Wright’s most famous works—Native Son and Black Boy—each deal with the effects of a historical event often called the Great Migration, in which million of African Americans left the oppressive political and social conditions of the South and moved northward, to cities like Chicago and Detroit, in the Midwest, and New York, Philadelphia, and Baltimore, on the East Coast. Although Bigger, the protagonist of Native Son, finds that Chicago lacks the overt racism of Mississippi (where Bigger claims to have family, and where Wright himself was born), Bigger also notices a good deal of subtler racism in the city: zones where only whites or blacks are expected to live; “charities” that serve, mostly, to maintain conditions for African Americans, rather than to help them to make money and live on equal terms with whites. Wright wrote during a time of renewed political agitation against discriminatory laws in the South and across the country—the major civil rights push of the first part of the 20th-century in the US—that resulted, in 1964, in the signing of the Civil Rights Act, and a great deal of federal involvement in the political affairs of the South (most notably regarding the right of African Americans to vote). The frustrations exhibited by Bigger and other characters in Wright’s fiction stem from the unresolved racial conflicts of 1930s and 1940s America.

Other Books Related to Native Son

Wright read a great deal of 19th- and 20th-century literature, in addition to moral and political philosophy, and his books are infused with the ideas of the great thinkers and fiction writers of those centuries. Native Son consists of a story—a crime and its punishment—not unrelated to Dostoevsky’s great 19th-century novel Crime and Punishment, which details the life of a down-and-out man named Raskolnikov, who, like Bigger, is consumed by anger, confusion, and a deep sadness about contemporary life. Wright’s works also reflect an interest in the ideas of “existentialism,” a complex philosophical tradition best exemplified in literature by the plays and texts of Jean-Paul Sartre, with whose ideas Wright was to become more familiar on Wright’s move to Paris after the Second World War. The social novels of the 19th century, including those of Emile Zola, in France, and of Charles Dickens, in England, also have a clear influence on Native Son and its focus on telling a story of difficult urban life in 1930s Chicago. Wright also wrote in a tradition of modern African-American literature to which he contributed greatly, especially after the explosion of literary activity occurring in Harlem in the early part of the 20th century, termed the “Harlem Renaissance.” Wright was not from New York City, and his work appeared after the major poems of (as one example) Langston Hughes, but Wright nevertheless carried on a tradition of social commentary that writers of the Harlem Renaissance established. The works of James Baldwin (Go Tell It On the Mountain; The Fire Next Time; Another Country) and of Ralph Ellison (Invisible Man) also derive, in part, from Wright’s work, if only in the way their work contrasts and opposes Wright's in both style and politics. Both Baldwin’s and Ellison’s writings are more lyrical, less blunt in their realism than Wright’s. But both Baldwin and Ellison considered Wright an important influence.
Key Facts about Native Son
  • Full Title: Native Son
  • When Written: 1938-1940
  • Where Written: New York City
  • When Published: 1940
  • Literary Period: American modernism
  • Genre: Psychological realism; documentary novel; African-American 20th-century fiction
  • Setting: Chicago, primarily the South Side, in the late 1930s
  • Climax: Bigger is sentenced to death by the Chicago criminal court
  • Antagonist: Buckley
  • Point of View: third-person omniscient

Extra Credit for Native Son

Baldwin’s response. James Baldwin wrote a famous essay, in 1949, critiquing Wright’s book, entitled “Everybody’s Protest Novel.” In it, Baldwin drew on the racial attitudes implicit in Uncle Tom’s Cabin (written by Harriet Beecher Stowe, a white woman, which included a good deal of implicit racism on the part of whites sympathetic to abolitionism) as a means of critiquing Wright’s understanding of political conditions in 1940s America, and their effect on the attitudes of young African Americans.

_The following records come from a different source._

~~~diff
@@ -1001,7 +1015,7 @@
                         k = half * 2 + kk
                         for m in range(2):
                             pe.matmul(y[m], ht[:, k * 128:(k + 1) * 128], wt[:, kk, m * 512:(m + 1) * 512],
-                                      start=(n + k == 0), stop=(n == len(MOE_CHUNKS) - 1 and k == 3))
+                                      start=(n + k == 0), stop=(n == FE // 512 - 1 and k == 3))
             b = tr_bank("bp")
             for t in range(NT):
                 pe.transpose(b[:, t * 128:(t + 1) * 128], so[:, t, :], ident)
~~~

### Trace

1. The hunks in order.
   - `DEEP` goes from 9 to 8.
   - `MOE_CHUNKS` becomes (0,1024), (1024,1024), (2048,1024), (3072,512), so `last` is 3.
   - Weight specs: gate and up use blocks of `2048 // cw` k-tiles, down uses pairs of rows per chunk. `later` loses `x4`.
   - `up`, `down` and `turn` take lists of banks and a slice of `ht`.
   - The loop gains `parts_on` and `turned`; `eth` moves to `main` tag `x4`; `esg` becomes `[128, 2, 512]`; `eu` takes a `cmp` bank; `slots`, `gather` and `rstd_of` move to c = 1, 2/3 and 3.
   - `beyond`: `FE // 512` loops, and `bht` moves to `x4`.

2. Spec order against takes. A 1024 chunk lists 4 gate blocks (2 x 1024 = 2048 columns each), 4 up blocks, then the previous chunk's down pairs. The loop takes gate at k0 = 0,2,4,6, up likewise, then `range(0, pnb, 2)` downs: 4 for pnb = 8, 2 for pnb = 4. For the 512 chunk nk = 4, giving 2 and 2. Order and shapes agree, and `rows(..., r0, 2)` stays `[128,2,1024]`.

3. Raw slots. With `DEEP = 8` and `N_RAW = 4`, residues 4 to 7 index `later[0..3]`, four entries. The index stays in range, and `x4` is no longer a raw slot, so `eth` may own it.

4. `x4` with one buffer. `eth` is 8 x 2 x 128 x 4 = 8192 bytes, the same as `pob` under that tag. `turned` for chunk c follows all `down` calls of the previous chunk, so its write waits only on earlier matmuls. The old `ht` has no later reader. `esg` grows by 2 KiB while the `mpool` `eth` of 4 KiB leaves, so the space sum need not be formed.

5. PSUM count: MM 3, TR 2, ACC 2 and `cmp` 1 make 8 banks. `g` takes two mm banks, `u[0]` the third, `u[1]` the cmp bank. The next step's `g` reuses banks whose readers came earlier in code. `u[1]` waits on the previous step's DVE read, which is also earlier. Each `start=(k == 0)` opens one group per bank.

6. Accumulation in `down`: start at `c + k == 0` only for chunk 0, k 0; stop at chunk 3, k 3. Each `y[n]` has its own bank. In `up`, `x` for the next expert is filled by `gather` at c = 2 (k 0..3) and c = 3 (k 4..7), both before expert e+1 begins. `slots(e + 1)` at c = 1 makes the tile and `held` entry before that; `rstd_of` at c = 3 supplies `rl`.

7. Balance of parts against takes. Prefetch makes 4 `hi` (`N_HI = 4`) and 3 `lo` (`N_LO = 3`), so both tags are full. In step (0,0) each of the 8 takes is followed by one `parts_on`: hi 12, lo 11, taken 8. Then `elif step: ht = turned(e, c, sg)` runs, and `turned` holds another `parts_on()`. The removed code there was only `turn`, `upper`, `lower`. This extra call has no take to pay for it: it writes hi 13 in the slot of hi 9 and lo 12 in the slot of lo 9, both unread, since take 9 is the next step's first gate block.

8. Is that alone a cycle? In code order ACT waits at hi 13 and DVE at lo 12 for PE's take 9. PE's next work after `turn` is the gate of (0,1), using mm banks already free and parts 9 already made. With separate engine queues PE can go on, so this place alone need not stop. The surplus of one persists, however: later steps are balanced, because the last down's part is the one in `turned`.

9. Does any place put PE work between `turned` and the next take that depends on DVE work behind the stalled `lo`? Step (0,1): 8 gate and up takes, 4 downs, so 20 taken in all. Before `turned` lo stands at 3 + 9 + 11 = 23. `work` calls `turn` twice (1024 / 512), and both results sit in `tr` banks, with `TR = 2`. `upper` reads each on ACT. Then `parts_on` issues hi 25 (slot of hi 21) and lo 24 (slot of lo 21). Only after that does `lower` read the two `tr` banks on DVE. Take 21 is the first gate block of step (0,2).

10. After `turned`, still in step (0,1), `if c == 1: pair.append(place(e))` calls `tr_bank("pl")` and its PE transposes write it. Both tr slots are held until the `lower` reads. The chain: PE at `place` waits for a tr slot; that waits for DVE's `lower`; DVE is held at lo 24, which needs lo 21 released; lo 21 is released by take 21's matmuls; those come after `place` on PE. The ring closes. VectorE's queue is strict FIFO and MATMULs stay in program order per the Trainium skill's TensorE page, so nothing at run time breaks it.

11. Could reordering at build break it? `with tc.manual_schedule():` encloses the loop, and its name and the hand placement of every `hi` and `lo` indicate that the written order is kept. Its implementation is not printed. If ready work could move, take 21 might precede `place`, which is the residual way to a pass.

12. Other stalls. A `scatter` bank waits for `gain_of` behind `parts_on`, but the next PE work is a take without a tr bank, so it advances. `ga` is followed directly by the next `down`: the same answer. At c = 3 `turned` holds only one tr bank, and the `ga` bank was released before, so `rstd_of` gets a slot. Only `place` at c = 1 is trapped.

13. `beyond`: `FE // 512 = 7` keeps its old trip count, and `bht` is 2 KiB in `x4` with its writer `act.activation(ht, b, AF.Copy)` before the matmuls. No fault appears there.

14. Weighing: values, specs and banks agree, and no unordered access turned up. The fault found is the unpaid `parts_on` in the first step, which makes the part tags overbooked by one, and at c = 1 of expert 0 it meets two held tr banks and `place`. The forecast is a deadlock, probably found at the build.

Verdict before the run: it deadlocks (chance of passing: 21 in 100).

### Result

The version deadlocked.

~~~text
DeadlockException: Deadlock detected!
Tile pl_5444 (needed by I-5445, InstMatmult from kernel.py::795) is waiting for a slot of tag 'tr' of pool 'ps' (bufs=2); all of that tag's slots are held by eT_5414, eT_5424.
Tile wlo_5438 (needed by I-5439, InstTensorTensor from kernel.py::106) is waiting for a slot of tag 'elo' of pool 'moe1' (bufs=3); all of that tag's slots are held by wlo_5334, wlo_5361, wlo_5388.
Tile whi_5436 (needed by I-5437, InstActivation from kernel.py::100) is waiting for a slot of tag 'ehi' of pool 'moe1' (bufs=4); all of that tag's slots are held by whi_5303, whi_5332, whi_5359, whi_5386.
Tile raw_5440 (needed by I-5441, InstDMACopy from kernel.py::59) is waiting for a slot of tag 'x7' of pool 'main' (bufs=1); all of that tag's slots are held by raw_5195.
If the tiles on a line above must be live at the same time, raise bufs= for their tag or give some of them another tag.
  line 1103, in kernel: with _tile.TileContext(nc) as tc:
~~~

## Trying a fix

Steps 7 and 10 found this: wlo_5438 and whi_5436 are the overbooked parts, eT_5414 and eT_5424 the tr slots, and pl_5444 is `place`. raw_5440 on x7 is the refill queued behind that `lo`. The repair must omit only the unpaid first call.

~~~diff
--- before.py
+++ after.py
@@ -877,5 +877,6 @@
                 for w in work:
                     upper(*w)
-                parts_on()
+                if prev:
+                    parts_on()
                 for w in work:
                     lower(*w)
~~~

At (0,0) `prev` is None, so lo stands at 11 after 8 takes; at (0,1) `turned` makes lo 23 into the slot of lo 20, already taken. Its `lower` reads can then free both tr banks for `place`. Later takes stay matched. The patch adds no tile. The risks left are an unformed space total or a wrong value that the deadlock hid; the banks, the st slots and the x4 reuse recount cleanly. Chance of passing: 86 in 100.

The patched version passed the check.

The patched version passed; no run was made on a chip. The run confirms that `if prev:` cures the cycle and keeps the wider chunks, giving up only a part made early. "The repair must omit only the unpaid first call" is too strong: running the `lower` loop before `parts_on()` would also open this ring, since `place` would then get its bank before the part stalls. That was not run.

Bluntness. Arnold Rampersad, in his introduction to Native Son included in the Harper paperback edition, refers to a quotation of R. P. Blackmur’s that was applied, as Rampersad notes, by another unnamed “scholar-critic,” to Native Son: namely, that it is “one of those books in which everything is undertaken with seriousness except the writing.” This complaint is sometimes leveled against the occasional woodenness of description and dialogue in the novel, and a sense that the novel was speedily written, almost as a kind of reportage of the events as they are taking place. Other critics, however, argue that this bluntness is a virtue in the novel—an attempt to capture, in “real” and immediate language, the events of Bigger’s life as they unfold.